Stored records
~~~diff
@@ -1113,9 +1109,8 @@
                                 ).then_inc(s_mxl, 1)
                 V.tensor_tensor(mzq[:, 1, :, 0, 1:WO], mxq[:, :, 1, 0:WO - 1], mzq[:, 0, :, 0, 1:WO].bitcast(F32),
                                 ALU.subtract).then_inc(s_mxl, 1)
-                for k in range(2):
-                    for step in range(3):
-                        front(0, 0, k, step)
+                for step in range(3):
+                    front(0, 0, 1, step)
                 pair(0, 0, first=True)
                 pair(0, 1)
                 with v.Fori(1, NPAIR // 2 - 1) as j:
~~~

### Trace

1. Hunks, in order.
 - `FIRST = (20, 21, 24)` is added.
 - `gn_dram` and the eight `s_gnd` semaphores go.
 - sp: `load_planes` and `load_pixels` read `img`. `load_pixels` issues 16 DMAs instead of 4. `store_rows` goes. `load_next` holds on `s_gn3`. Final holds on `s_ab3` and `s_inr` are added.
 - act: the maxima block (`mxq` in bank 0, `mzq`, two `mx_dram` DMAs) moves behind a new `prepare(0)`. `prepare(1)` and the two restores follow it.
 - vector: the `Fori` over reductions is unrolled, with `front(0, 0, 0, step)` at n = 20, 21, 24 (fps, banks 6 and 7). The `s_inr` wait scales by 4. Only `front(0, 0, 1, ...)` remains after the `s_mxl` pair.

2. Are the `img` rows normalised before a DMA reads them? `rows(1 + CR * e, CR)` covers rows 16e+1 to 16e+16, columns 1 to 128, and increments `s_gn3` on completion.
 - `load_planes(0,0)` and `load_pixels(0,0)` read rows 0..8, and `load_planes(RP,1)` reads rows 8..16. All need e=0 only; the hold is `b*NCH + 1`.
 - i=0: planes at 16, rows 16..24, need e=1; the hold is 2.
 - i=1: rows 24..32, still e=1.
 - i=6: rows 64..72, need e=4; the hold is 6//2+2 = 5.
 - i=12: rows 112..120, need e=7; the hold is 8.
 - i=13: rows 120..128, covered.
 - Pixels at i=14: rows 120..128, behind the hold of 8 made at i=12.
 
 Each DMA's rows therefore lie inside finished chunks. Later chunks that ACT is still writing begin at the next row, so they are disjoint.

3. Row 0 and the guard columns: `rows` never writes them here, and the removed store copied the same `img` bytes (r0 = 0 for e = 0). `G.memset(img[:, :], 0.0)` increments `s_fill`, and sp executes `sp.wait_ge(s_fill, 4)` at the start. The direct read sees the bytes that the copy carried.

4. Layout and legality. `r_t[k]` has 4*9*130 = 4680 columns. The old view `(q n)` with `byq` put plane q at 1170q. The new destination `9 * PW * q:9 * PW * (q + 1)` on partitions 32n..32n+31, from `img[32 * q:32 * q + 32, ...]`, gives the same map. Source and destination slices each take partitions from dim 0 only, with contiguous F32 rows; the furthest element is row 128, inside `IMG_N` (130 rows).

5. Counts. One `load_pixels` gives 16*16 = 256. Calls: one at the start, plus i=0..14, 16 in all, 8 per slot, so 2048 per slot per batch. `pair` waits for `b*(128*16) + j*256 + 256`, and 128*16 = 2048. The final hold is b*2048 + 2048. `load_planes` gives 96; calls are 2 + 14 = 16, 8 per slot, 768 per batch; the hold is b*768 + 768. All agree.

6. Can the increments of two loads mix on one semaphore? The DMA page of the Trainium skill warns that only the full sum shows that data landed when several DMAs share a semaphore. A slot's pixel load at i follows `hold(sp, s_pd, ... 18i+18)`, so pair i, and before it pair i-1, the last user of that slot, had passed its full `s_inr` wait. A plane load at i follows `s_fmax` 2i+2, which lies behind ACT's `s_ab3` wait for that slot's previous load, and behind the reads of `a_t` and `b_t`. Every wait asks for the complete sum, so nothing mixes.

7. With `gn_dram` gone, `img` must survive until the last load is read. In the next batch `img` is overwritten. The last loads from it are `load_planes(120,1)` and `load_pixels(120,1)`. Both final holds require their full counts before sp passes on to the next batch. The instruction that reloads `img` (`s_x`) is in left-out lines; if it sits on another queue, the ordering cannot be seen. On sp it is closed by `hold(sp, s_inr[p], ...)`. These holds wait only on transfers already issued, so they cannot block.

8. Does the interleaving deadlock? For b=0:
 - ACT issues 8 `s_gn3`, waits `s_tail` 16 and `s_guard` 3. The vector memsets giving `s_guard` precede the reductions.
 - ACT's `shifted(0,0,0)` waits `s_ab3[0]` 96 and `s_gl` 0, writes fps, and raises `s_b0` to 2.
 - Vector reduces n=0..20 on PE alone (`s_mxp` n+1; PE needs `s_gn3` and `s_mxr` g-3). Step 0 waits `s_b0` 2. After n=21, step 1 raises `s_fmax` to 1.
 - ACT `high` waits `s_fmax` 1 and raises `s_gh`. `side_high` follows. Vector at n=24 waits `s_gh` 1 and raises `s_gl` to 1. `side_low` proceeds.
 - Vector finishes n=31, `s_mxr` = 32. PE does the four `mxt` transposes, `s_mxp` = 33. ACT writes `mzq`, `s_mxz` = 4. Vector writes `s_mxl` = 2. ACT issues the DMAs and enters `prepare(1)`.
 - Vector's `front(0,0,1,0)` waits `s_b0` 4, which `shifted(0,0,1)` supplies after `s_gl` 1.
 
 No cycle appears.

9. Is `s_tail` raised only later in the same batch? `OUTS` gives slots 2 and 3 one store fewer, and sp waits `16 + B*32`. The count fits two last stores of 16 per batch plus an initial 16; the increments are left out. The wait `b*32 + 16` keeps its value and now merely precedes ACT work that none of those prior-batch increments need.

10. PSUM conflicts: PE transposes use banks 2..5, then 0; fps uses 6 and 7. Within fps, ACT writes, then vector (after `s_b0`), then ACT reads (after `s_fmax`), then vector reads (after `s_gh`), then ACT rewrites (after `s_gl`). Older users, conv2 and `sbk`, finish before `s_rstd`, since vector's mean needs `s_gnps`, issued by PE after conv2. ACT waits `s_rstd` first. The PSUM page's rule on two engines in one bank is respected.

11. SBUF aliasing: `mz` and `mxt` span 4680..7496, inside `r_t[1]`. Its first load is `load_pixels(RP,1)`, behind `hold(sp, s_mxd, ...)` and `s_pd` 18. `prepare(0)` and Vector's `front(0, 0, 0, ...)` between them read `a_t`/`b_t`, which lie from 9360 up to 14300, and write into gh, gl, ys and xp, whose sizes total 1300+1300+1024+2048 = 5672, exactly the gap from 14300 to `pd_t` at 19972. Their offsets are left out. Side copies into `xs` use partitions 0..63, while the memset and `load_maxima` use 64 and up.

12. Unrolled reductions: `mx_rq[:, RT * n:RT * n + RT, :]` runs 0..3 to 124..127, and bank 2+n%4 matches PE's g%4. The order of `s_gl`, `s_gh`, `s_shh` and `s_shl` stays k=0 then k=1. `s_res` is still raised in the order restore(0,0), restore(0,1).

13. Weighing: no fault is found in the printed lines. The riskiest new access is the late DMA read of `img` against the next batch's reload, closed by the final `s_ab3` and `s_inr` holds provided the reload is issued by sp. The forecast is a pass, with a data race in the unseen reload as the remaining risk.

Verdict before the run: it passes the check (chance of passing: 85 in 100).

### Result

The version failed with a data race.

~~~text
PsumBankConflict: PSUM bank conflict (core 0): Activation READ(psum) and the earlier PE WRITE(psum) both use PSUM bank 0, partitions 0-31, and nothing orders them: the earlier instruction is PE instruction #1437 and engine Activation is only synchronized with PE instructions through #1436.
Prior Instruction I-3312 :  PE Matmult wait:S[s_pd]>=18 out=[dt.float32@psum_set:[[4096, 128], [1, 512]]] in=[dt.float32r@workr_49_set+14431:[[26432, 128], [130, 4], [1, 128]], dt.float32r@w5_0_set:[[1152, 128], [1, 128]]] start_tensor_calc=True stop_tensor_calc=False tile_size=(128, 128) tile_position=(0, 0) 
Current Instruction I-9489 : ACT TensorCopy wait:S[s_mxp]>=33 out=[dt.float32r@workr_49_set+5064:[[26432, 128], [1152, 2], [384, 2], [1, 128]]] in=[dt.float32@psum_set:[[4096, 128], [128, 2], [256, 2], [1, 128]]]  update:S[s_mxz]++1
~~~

What needs to be done | Write out exactly the lines that fall from the line with "- vector: the" to the line with "- Pixels at" in the records above, keeping both ends.

Answer to this exercise |
 - vector: the `Fori` over reductions is unrolled, with `front(0, 0, 0, step)` at n = 20, 21, 24 (fps, banks 6 and 7). The `s_inr` wait scales by 4. Only `front(0, 0, 1, ...)` remains after the `s_mxl` pair.

2. Are the `img` rows normalised before a DMA reads them? `rows(1 + CR * e, CR)` covers rows 16e+1 to 16e+16, columns 1 to 128, and increments `s_gn3` on completion.
 - `load_planes(0,0)` and `load_pixels(0,0)` read rows 0..8, and `load_planes(RP,1)` reads rows 8..16. All need e=0 only; the hold is `b*NCH + 1`.
 - i=0: planes at 16, rows 16..24, need e=1; the hold is 2.
 - i=1: rows 24..32, still e=1.
 - i=6: rows 64..72, need e=4; the hold is 6//2+2 = 5.
 - i=12: rows 112..120, need e=7; the hold is 8.
 - i=13: rows 120..128, covered.
 - Pixels at i=14: rows 120..128, behind the hold of 8 made at i=12.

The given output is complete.